Direktur Utama Pertamina Hulu Energi (PHE), Awang Lazuardi mengatakan geopolitik yang dinamis berpengaruh bagi operasional perusahaan di Irak. "Alhamdulillah karena koordinasi yang sangat baik dari PIEP, PHE, Pertamina dan dukungan Kementerian Luar Negeri serta KBRI di sejumlah negara, teman-teman bisa pulang dengan selamat," kata Awang.

Direktur Utama PIEP, Syamsu Yudha menegaskan keselamatan Perwira merupakan prioritas utama perusahaan. PIEP menjalankan seluruh prosedur HSSE serta Business Continuity Plan (BCP) secara disiplin dan terkoordinasi dengan Pertamina Holding, Subholding Upstream, dan otoritas terkait.

“Kami juga terus memonitor situasi secara real-time guna memastikan perlindungan optimal bagi seluruh personel," kata dia.

Ia menegaskan, untuk melakukan asesmen contingency plan rute evakuasi, sehingga bila ada penutupan air space akan memudahkan proses evakuasi ke depan.

Pertamina Irak Eksplorasi & Produksi (PIREP) bergerak cepat dengan mengaktifkan Emergency Response Team (ERT) segera setelah menerima informasi terkait serangan Amerika Serikat dan Israel terhadap Iran.

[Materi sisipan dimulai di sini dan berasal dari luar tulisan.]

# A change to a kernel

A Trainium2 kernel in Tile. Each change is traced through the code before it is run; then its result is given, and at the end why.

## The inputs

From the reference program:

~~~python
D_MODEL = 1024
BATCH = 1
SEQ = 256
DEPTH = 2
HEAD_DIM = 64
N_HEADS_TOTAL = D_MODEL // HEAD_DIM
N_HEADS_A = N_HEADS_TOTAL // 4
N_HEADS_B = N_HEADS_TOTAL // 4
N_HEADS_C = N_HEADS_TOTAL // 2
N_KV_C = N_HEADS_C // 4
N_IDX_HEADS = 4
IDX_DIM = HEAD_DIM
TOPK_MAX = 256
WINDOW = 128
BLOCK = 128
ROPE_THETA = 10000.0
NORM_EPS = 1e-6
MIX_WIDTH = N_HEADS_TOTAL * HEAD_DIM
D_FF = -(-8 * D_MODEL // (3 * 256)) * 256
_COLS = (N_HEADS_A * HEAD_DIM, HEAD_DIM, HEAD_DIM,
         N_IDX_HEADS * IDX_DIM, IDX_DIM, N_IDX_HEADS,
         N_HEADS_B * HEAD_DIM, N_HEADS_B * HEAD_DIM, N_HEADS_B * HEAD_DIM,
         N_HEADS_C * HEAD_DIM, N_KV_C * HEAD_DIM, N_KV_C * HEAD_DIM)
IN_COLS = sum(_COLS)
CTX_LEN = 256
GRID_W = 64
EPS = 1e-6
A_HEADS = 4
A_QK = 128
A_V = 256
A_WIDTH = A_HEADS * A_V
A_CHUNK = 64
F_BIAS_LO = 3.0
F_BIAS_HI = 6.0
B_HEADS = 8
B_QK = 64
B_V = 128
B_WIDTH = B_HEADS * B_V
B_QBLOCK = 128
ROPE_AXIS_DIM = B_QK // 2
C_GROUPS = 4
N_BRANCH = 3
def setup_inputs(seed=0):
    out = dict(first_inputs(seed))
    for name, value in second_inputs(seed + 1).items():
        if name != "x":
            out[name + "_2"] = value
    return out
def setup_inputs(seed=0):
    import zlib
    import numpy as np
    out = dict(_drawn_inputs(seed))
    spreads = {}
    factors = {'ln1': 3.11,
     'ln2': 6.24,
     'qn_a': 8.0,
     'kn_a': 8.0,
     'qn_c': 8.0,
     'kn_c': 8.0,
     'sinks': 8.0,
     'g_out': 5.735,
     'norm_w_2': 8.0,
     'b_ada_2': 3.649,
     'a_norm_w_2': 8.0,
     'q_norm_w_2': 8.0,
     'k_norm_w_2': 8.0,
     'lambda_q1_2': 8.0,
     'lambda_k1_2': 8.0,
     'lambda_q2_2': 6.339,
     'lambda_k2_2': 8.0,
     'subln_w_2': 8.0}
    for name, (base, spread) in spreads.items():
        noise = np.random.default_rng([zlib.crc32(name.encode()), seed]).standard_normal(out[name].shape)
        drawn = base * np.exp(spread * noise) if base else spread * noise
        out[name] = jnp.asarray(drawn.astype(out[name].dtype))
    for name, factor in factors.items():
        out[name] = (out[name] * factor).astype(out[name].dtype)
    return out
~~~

Selain melakukan pemantauan intensif, PIREP secara paralel juga memperkuat komunikasi dan koordinasi strategis dengan KBRI Baghdad, KBRI Kuwait City, KBRI Riyadh, KBRI Abu Dhabi, serta Kementerian Luar Negeri Republik Indonesia guna memonitor perkembangan situasi dan mengantisipasi dinamika keamanan di kawasan Timur Tengah.

Perwira PIREP menempuh perjalanan darat dari Basra, Irak menuju perbatasan di Safwan dan masuk ke negara Kuwait, dilanjutkan menuju Dammam, Saudi Arabia. Setelahnya seluruh personel menempuh perjalanan udara dari Dammam menuju Jeddah dan dilanjutkan ke Indonesia. Sebagian personel tiba di Jakarta tanggal 10 Maret 2026, sedangkan sisanya baru tiba tanggal 11 Maret 2026.

Selain memastikan keselamatan personel, PIEP juga menghubungi keluarga seluruh Perwira PIREP untuk menyampaikan kondisi terkini secara langsung, sekaligus menyediakan saluran komunikasi hotline 24 jam guna memastikan keluarga memperoleh informasi dan dukungan yang diperlukan.